------ WORKING DATA ------

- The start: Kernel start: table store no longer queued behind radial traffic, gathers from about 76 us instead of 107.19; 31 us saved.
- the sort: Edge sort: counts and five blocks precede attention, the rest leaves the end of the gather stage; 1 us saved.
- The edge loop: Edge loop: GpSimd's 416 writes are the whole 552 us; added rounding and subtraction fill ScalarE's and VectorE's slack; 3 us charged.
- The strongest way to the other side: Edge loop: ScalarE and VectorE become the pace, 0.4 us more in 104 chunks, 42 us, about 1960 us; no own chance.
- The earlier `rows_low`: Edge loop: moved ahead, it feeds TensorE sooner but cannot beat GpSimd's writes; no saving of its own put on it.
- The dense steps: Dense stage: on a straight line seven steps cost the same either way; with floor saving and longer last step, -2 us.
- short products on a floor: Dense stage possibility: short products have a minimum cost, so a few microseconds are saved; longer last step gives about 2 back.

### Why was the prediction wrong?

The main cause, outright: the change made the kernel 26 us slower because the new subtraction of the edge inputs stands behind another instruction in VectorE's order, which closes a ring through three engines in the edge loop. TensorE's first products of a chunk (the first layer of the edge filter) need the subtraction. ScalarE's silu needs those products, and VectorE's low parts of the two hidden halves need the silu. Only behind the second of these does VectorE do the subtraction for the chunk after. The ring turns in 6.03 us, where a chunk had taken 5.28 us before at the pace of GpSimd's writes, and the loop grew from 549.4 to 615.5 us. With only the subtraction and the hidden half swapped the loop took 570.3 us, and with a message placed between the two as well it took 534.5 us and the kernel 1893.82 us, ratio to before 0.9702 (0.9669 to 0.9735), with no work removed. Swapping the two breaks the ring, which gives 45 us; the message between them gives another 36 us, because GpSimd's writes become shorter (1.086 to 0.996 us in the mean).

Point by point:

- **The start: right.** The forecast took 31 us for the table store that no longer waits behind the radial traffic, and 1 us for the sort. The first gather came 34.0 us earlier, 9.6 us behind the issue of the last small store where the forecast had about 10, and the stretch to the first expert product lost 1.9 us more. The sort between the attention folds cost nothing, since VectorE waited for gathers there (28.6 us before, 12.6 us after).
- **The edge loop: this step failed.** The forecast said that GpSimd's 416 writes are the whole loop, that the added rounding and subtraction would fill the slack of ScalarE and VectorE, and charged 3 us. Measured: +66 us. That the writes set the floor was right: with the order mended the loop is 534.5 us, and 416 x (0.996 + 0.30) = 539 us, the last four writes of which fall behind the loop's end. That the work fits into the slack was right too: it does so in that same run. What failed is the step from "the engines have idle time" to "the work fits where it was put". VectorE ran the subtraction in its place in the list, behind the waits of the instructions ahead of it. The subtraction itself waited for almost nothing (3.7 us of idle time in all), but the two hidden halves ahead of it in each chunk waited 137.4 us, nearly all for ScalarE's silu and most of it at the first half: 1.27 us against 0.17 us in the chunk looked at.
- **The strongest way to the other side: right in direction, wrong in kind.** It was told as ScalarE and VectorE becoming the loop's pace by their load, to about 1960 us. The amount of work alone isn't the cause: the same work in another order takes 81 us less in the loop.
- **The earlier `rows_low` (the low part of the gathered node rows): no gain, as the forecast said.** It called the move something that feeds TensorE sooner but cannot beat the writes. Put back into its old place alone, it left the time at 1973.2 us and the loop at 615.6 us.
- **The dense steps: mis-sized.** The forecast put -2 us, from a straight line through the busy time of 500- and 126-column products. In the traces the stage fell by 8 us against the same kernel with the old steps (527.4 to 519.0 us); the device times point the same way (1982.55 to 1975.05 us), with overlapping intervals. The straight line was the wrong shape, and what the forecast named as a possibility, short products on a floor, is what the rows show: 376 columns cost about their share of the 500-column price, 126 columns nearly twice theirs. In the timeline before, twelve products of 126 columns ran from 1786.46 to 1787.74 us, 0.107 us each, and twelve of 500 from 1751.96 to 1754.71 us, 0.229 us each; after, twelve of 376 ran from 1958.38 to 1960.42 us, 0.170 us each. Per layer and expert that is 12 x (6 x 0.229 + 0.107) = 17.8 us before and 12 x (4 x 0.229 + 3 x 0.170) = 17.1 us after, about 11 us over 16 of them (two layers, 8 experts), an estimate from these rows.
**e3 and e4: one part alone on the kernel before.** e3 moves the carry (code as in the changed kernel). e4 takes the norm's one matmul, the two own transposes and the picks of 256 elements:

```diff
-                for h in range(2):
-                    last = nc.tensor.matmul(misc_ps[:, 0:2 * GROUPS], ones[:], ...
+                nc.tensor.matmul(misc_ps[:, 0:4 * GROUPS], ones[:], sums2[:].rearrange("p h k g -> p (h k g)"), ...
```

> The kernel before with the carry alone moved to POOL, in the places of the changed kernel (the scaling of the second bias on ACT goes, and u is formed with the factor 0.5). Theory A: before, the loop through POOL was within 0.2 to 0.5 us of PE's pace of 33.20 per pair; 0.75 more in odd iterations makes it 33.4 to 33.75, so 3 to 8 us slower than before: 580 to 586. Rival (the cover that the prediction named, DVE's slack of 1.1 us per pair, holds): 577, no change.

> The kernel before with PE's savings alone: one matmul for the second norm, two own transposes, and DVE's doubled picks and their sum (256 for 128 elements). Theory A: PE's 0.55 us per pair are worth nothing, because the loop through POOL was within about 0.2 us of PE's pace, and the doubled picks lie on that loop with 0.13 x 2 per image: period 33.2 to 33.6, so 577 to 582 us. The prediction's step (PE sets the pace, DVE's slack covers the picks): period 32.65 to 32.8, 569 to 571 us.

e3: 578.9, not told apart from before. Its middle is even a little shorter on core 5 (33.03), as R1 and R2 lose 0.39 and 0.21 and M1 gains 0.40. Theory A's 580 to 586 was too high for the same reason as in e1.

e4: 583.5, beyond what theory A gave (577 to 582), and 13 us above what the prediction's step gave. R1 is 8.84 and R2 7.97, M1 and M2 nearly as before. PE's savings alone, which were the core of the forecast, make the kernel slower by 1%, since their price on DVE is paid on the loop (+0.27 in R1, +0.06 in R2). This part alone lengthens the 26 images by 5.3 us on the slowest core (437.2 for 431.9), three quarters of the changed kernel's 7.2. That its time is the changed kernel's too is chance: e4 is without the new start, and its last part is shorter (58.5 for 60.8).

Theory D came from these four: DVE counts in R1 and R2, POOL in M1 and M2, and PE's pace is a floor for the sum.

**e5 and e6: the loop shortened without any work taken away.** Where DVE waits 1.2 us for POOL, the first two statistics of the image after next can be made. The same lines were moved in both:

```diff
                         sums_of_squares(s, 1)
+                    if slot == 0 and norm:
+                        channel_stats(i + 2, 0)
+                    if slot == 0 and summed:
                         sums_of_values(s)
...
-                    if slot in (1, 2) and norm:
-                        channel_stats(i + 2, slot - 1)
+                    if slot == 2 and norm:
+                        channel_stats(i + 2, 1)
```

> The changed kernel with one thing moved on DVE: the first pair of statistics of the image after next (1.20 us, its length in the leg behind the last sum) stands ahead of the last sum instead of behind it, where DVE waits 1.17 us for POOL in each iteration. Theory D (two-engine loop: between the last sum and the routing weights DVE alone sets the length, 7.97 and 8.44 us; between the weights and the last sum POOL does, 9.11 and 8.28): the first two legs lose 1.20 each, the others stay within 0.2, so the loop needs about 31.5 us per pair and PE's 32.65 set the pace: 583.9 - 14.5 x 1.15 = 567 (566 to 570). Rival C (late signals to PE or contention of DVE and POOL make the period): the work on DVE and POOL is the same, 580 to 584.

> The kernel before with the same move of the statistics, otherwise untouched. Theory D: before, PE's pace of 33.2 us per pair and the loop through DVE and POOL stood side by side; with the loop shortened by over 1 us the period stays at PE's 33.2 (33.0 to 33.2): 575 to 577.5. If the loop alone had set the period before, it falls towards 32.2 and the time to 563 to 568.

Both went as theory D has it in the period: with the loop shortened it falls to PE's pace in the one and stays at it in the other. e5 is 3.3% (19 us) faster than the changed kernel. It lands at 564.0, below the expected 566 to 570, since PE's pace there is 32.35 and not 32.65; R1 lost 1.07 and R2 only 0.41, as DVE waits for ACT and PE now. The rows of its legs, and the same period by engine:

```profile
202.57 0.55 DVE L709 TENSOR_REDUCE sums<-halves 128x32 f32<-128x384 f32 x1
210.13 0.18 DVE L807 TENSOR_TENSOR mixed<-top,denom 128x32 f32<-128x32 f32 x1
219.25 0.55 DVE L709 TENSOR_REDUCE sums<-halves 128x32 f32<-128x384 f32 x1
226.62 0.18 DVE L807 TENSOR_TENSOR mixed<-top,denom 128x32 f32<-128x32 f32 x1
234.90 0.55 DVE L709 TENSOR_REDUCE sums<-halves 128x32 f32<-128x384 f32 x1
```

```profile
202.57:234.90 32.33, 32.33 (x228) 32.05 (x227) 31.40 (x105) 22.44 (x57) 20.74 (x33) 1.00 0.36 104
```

------

Set down, from the entries above, exactly the lines from the one with "580 to 584." up to and including the one with "563 to 568.", and no other lines.

> The changed kernel with one thing moved on DVE: the first pair of statistics of the image after next (1.20 us, its length in the leg behind the last sum) stands ahead of the last sum instead of behind it, where DVE waits 1.17 us for POOL in each iteration. Theory D (two-engine loop: between the last sum and the routing weights DVE alone sets the length, 7.97 and 8.44 us; between the weights and the last sum POOL does, 9.11 and 8.28): the first two legs lose 1.20 each, the others stay within 0.2, so the loop needs about 31.5 us per pair and PE's 32.65 set the pace: 583.9 - 14.5 x 1.15 = 567 (566 to 570). Rival C (late signals to PE or contention of DVE and POOL make the period): the work on DVE and POOL is the same, 580 to 584.

> The kernel before with the same move of the statistics, otherwise untouched. Theory D: before, PE's pace of 33.2 us per pair and the loop through DVE and POOL stood side by side; with the loop shortened by over 1 us the period stays at PE's 33.2 (33.0 to 33.2): 575 to 577.5. If the loop alone had set the period before, it falls towards 32.2 and the time to 563 to 568.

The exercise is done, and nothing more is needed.